● Description of the task: The result should be an exact copy of the lines from the one with "Core 0: SP is" through the last line of the data below, both included.

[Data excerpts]

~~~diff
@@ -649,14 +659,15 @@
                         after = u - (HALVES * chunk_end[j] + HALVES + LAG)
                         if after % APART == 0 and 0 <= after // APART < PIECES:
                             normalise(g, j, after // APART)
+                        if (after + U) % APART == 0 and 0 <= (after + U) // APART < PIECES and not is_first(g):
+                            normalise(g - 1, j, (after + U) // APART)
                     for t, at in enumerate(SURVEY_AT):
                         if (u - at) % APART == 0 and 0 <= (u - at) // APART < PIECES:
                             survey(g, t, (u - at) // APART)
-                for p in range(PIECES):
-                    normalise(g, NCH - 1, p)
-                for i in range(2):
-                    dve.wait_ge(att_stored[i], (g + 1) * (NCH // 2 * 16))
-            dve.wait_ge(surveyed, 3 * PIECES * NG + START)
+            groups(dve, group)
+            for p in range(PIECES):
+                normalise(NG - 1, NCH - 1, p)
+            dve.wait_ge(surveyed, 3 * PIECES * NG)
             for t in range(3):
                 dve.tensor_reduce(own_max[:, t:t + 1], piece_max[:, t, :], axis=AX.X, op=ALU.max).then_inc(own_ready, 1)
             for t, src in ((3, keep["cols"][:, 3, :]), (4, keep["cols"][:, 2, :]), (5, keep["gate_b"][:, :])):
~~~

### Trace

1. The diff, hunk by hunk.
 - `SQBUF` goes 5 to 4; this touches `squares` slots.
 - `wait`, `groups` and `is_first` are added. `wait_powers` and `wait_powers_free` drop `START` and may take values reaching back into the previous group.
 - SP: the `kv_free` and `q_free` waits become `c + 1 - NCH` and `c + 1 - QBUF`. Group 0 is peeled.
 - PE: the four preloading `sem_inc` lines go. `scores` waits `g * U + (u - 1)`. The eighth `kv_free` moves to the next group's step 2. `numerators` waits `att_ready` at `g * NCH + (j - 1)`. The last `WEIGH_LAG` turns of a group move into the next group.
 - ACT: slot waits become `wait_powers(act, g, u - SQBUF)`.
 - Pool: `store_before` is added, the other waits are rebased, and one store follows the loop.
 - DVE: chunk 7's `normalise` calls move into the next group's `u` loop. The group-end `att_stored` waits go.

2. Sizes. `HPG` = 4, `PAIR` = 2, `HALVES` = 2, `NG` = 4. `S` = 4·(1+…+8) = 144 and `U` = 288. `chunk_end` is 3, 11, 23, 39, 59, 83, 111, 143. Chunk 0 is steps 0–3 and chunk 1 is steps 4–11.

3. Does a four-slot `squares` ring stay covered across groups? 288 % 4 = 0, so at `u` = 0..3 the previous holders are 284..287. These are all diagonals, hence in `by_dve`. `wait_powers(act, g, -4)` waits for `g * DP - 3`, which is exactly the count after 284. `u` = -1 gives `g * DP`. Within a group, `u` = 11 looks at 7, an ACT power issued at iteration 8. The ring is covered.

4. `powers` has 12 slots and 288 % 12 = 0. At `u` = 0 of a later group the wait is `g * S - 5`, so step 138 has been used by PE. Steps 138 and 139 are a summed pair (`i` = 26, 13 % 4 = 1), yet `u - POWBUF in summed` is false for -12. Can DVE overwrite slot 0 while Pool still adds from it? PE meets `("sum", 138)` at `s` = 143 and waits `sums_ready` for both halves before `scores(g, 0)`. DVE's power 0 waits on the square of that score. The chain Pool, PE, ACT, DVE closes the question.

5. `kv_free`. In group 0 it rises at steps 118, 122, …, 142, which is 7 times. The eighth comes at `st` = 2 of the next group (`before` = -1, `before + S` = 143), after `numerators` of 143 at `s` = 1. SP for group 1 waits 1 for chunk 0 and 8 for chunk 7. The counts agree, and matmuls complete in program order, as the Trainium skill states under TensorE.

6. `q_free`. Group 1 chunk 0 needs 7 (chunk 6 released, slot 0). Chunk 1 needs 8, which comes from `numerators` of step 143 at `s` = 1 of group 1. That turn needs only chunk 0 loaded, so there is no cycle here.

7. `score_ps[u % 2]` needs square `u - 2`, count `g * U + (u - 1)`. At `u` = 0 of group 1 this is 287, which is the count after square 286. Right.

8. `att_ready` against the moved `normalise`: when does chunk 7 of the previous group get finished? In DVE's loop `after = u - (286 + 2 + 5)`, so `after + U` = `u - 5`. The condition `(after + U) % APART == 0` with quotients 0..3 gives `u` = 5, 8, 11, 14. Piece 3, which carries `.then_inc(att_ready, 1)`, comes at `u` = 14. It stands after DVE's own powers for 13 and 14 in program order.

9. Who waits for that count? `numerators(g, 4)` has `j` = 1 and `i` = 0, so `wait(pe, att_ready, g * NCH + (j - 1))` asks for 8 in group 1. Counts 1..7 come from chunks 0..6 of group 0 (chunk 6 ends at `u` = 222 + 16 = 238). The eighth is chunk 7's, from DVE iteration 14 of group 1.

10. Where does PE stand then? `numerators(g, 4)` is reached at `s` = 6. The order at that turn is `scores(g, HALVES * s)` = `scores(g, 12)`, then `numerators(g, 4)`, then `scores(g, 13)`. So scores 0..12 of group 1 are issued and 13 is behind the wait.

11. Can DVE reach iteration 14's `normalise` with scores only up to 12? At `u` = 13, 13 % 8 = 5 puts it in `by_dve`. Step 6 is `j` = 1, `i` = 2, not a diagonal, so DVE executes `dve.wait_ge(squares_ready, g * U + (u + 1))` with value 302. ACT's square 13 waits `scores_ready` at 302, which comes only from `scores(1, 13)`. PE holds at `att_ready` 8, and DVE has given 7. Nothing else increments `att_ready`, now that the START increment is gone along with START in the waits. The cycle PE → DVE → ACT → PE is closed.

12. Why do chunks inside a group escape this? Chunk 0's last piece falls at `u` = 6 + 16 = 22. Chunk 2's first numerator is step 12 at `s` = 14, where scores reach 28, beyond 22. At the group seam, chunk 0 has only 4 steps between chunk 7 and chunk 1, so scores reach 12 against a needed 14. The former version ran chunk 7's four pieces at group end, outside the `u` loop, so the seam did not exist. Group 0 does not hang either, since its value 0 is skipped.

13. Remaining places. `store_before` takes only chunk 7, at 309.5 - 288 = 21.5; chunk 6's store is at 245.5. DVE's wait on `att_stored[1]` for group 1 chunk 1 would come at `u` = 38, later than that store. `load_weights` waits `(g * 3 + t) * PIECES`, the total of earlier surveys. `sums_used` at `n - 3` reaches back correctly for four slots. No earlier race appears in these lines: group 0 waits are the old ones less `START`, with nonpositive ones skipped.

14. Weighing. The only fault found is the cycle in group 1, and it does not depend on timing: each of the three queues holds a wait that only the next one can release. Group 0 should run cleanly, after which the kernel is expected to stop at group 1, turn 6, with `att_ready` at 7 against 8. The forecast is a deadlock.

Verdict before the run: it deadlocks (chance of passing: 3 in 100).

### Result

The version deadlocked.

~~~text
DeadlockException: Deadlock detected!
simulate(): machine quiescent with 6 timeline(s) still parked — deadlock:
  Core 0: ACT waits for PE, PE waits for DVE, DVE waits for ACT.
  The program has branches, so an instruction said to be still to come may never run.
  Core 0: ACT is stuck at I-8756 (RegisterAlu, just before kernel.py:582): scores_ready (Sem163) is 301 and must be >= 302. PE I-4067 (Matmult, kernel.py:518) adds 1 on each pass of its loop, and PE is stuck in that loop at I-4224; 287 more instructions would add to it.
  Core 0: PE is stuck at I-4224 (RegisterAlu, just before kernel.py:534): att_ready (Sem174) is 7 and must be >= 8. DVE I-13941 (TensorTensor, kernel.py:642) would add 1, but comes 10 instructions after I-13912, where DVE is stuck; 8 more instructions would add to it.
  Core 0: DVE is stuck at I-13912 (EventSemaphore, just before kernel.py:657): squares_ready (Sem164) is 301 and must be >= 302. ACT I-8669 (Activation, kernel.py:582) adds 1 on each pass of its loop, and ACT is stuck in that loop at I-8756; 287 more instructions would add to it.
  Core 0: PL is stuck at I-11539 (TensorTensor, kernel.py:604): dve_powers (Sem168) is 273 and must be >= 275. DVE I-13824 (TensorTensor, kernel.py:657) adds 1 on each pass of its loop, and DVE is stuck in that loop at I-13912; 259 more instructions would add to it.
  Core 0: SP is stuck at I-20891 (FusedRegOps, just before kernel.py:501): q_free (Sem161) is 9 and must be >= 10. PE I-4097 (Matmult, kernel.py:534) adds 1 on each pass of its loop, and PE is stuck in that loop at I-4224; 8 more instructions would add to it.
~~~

● Response box:
  Core 0: SP is stuck at I-20891 (FusedRegOps, just before kernel.py:501): q_free (Sem161) is 9 and must be >= 10. PE I-4097 (Matmult, kernel.py:534) adds 1 on each pass of its loop, and PE is stuck in that loop at I-4224; 8 more instructions would add to it.
~~~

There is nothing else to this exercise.